Pour le concubinage, seul un partenaire doit s’acquitter de la taxe d’habitation, comme il est question d’un titulaire du bail. Parfois, il se peut que les deux partenaires soient propriétaires, l’impôt local s’adresse donc à leur nom. Pour procéder au calcul de la taxe d’habitation, il est important de considérer la charge de famille du titulaire du bail. Celui-ci a la chance de bénéficier d’abattements s’il déclare le nombre d’enfants qui sont à sa charge. Concernant les étudiants, ils sont redevables de la taxe d’habitation. Mais, ils peuvent avoir accès à un dégrèvement s’ils se rattachent encore au foyer fiscal de leurs parents ou s’ils déclarent seuls leurs revenus. De plus, un étudiant a la possibilité de bénéficier d’une exonération au cas où il occupe une résidence universitaire gérée par le CROUS ou s’il réside dans une habitation, dont la gestion est prise en charge par un organisme présentant une fonction similaire à celle du CROUS.

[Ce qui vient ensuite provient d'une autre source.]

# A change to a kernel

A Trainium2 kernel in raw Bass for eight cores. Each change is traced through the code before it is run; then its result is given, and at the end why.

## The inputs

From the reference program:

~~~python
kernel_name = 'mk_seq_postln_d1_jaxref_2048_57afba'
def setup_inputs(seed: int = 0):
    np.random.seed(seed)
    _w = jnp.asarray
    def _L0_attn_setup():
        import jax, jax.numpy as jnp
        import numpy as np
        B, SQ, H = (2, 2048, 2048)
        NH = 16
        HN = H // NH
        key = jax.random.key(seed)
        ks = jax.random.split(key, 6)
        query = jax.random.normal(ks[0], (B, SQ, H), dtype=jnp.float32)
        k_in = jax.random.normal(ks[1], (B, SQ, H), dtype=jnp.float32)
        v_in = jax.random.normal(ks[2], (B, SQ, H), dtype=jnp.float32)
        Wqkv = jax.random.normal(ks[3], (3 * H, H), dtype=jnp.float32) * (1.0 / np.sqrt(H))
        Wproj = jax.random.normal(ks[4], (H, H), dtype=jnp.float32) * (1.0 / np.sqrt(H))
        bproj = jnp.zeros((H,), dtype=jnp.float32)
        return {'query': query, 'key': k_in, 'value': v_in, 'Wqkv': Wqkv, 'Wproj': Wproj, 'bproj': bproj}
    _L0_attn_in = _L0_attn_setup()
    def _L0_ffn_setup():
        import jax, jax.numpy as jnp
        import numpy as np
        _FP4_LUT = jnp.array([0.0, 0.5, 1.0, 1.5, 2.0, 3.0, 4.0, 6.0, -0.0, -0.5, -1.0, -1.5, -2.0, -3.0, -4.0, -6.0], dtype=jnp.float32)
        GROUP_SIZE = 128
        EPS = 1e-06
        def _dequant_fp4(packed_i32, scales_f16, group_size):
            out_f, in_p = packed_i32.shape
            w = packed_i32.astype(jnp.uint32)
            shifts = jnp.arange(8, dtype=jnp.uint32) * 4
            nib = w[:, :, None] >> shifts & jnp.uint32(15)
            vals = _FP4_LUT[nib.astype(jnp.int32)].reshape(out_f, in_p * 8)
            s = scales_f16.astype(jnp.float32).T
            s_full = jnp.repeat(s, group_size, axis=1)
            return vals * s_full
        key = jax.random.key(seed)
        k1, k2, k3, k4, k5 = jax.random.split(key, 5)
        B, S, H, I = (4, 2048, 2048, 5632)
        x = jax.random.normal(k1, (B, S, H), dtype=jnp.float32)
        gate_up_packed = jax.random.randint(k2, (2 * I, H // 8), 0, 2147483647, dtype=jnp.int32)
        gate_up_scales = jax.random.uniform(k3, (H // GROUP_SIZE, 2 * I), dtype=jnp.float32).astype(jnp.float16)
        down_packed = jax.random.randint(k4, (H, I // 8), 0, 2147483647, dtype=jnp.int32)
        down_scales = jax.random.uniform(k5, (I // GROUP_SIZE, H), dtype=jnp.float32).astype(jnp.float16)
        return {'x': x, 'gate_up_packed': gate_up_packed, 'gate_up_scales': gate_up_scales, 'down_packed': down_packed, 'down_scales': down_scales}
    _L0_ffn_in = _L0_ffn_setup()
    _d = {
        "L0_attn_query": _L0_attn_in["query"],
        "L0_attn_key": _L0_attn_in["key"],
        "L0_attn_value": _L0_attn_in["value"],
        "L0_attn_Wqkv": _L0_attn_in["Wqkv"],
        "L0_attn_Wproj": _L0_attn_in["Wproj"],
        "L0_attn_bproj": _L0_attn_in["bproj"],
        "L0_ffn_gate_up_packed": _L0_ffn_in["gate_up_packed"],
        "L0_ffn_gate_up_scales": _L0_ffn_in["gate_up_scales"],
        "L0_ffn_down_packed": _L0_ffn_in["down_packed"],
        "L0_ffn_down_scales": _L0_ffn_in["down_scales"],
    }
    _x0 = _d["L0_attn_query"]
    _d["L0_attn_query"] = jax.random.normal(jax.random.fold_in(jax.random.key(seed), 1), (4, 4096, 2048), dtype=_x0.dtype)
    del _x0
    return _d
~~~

Quant à un locataire occupant à titre gratuit, il est obligé de s’acquitter de la taxe d’habitation. En effet, il est celui qui s’héberge, mais il peut occuper seul une résidence qui lui a été prêtée. Pourtant, s’il vit avec un certain hébergeur, il n’est pas tenu de payer cet impôt local. Par contre, pour le paiement de cette taxe d’habitation, le revenu de cette personne hébergée sera pris en considération dans le foyer fiscal. Ainsi, un propriétaire-occupant n’a pas l’occasion de bénéficier d’une exonération sauf dans le cas où il est de plus de soixante ans ou dans une situation de veuvage.